From the first line of the records down to the one that holds "edge_attr_128 = -8.16379e-05", transcribe each line exactly and add nothing.

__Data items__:

::::

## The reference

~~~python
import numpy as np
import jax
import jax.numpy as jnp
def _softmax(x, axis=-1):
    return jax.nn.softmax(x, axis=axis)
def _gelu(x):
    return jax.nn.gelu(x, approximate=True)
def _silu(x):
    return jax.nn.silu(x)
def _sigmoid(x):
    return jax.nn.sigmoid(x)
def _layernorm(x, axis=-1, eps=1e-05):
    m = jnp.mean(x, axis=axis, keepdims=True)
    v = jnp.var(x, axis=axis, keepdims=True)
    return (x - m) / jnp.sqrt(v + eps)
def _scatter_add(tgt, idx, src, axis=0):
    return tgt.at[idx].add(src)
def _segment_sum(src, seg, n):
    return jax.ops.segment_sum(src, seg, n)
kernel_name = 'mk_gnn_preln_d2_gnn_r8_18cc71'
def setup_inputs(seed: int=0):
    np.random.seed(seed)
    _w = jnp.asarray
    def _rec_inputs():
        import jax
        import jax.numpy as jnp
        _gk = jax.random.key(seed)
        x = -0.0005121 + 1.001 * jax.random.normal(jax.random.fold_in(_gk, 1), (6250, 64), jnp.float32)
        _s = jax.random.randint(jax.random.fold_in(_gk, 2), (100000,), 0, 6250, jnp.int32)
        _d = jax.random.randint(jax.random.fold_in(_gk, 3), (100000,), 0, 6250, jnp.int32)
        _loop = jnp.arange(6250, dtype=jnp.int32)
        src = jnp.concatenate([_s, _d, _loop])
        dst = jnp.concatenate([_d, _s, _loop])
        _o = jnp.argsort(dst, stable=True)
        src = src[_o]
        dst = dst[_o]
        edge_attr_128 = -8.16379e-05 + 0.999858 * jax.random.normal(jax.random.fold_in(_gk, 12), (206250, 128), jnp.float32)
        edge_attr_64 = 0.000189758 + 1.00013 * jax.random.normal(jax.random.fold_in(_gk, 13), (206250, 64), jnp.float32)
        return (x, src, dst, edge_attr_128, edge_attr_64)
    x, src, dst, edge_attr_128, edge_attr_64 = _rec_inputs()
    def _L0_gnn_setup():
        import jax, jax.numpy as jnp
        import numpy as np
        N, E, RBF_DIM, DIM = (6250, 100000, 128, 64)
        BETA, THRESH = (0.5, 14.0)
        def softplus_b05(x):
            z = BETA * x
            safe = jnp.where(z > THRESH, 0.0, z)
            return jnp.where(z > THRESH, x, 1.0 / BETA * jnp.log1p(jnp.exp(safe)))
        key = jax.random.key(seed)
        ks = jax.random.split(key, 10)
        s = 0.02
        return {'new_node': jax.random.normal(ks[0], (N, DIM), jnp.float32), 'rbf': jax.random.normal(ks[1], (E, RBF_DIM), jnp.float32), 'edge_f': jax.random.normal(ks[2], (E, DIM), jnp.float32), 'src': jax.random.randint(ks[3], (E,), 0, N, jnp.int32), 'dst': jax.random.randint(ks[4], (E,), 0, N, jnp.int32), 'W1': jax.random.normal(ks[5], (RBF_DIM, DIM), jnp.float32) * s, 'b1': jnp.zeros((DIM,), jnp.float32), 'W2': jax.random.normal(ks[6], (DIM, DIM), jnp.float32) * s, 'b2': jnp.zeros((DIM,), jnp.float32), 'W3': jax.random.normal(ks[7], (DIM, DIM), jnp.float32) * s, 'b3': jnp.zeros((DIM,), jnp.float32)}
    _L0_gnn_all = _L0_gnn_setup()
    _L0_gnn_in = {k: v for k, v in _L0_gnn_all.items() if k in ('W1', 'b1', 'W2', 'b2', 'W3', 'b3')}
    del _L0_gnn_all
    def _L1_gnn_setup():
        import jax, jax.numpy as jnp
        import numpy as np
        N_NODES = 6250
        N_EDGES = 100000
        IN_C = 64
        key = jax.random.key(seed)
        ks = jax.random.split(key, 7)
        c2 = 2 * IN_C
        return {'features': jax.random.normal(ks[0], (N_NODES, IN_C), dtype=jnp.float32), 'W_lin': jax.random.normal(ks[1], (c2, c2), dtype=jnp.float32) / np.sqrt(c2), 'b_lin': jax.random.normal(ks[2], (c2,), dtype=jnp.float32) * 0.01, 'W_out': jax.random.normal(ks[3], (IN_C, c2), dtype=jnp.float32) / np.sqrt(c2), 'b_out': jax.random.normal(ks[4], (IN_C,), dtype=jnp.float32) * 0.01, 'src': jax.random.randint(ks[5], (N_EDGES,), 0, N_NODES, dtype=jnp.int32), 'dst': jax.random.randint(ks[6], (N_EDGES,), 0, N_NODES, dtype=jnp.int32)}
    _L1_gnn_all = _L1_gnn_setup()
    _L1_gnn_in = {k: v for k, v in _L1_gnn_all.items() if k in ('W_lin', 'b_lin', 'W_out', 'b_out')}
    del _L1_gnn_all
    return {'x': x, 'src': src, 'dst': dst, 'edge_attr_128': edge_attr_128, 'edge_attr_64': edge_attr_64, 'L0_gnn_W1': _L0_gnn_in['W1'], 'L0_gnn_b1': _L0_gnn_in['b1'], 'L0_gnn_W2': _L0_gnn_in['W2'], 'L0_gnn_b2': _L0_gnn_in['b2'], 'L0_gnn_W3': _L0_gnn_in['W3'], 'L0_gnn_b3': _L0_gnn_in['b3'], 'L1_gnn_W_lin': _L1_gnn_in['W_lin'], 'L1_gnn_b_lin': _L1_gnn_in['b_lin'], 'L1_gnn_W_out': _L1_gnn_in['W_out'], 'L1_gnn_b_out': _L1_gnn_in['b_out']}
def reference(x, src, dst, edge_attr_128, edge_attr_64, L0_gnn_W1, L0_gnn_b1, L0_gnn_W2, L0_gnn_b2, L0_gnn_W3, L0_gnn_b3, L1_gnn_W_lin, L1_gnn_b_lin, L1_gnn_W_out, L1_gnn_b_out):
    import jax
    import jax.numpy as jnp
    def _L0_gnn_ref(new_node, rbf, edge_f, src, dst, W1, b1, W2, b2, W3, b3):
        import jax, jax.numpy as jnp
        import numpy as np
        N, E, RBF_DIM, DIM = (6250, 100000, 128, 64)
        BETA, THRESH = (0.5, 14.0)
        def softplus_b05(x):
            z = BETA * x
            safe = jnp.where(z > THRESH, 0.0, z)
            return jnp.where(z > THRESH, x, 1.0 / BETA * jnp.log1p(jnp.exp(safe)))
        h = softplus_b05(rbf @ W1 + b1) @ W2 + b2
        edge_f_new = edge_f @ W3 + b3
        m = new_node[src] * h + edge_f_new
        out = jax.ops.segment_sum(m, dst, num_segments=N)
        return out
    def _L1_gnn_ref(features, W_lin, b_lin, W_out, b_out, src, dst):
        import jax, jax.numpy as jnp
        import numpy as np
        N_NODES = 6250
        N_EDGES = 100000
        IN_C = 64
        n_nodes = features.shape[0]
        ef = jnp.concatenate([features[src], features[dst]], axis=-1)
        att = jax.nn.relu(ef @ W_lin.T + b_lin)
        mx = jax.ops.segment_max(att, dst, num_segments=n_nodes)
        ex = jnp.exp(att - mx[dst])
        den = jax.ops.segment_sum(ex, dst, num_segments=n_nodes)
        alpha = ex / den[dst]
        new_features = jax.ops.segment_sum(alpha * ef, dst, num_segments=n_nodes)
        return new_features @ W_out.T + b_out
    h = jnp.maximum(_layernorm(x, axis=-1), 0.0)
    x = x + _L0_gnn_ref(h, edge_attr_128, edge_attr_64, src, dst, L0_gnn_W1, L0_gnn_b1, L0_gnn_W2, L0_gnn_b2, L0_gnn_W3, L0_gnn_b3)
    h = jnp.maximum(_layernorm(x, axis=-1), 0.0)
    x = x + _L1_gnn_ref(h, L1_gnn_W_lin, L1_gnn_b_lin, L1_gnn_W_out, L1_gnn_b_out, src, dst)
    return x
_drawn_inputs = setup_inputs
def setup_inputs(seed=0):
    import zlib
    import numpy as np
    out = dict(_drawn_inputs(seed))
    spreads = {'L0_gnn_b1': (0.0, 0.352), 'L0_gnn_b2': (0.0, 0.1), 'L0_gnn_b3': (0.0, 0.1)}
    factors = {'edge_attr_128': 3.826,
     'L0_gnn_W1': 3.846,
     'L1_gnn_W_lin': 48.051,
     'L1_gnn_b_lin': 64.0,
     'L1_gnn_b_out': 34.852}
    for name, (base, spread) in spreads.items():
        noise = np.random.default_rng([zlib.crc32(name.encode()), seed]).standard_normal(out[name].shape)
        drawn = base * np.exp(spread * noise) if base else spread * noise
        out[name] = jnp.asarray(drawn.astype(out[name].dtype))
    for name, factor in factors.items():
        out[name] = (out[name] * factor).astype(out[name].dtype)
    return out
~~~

::::

__TASK SOLUTION__:
## The reference

~~~python
import numpy as np
import jax
import jax.numpy as jnp
def _softmax(x, axis=-1):
    return jax.nn.softmax(x, axis=axis)
def _gelu(x):
    return jax.nn.gelu(x, approximate=True)
def _silu(x):
    return jax.nn.silu(x)
def _sigmoid(x):
    return jax.nn.sigmoid(x)
def _layernorm(x, axis=-1, eps=1e-05):
    m = jnp.mean(x, axis=axis, keepdims=True)
    v = jnp.var(x, axis=axis, keepdims=True)
    return (x - m) / jnp.sqrt(v + eps)
def _scatter_add(tgt, idx, src, axis=0):
    return tgt.at[idx].add(src)
def _segment_sum(src, seg, n):
    return jax.ops.segment_sum(src, seg, n)
kernel_name = 'mk_gnn_preln_d2_gnn_r8_18cc71'
def setup_inputs(seed: int=0):
    np.random.seed(seed)
    _w = jnp.asarray
    def _rec_inputs():
        import jax
        import jax.numpy as jnp
        _gk = jax.random.key(seed)
        x = -0.0005121 + 1.001 * jax.random.normal(jax.random.fold_in(_gk, 1), (6250, 64), jnp.float32)
        _s = jax.random.randint(jax.random.fold_in(_gk, 2), (100000,), 0, 6250, jnp.int32)
        _d = jax.random.randint(jax.random.fold_in(_gk, 3), (100000,), 0, 6250, jnp.int32)
        _loop = jnp.arange(6250, dtype=jnp.int32)
        src = jnp.concatenate([_s, _d, _loop])
        dst = jnp.concatenate([_d, _s, _loop])
        _o = jnp.argsort(dst, stable=True)
        src = src[_o]
        dst = dst[_o]
        edge_attr_128 = -8.16379e-05 + 0.999858 * jax.random.normal(jax.random.fold_in(_gk, 12), (206250, 128), jnp.float32)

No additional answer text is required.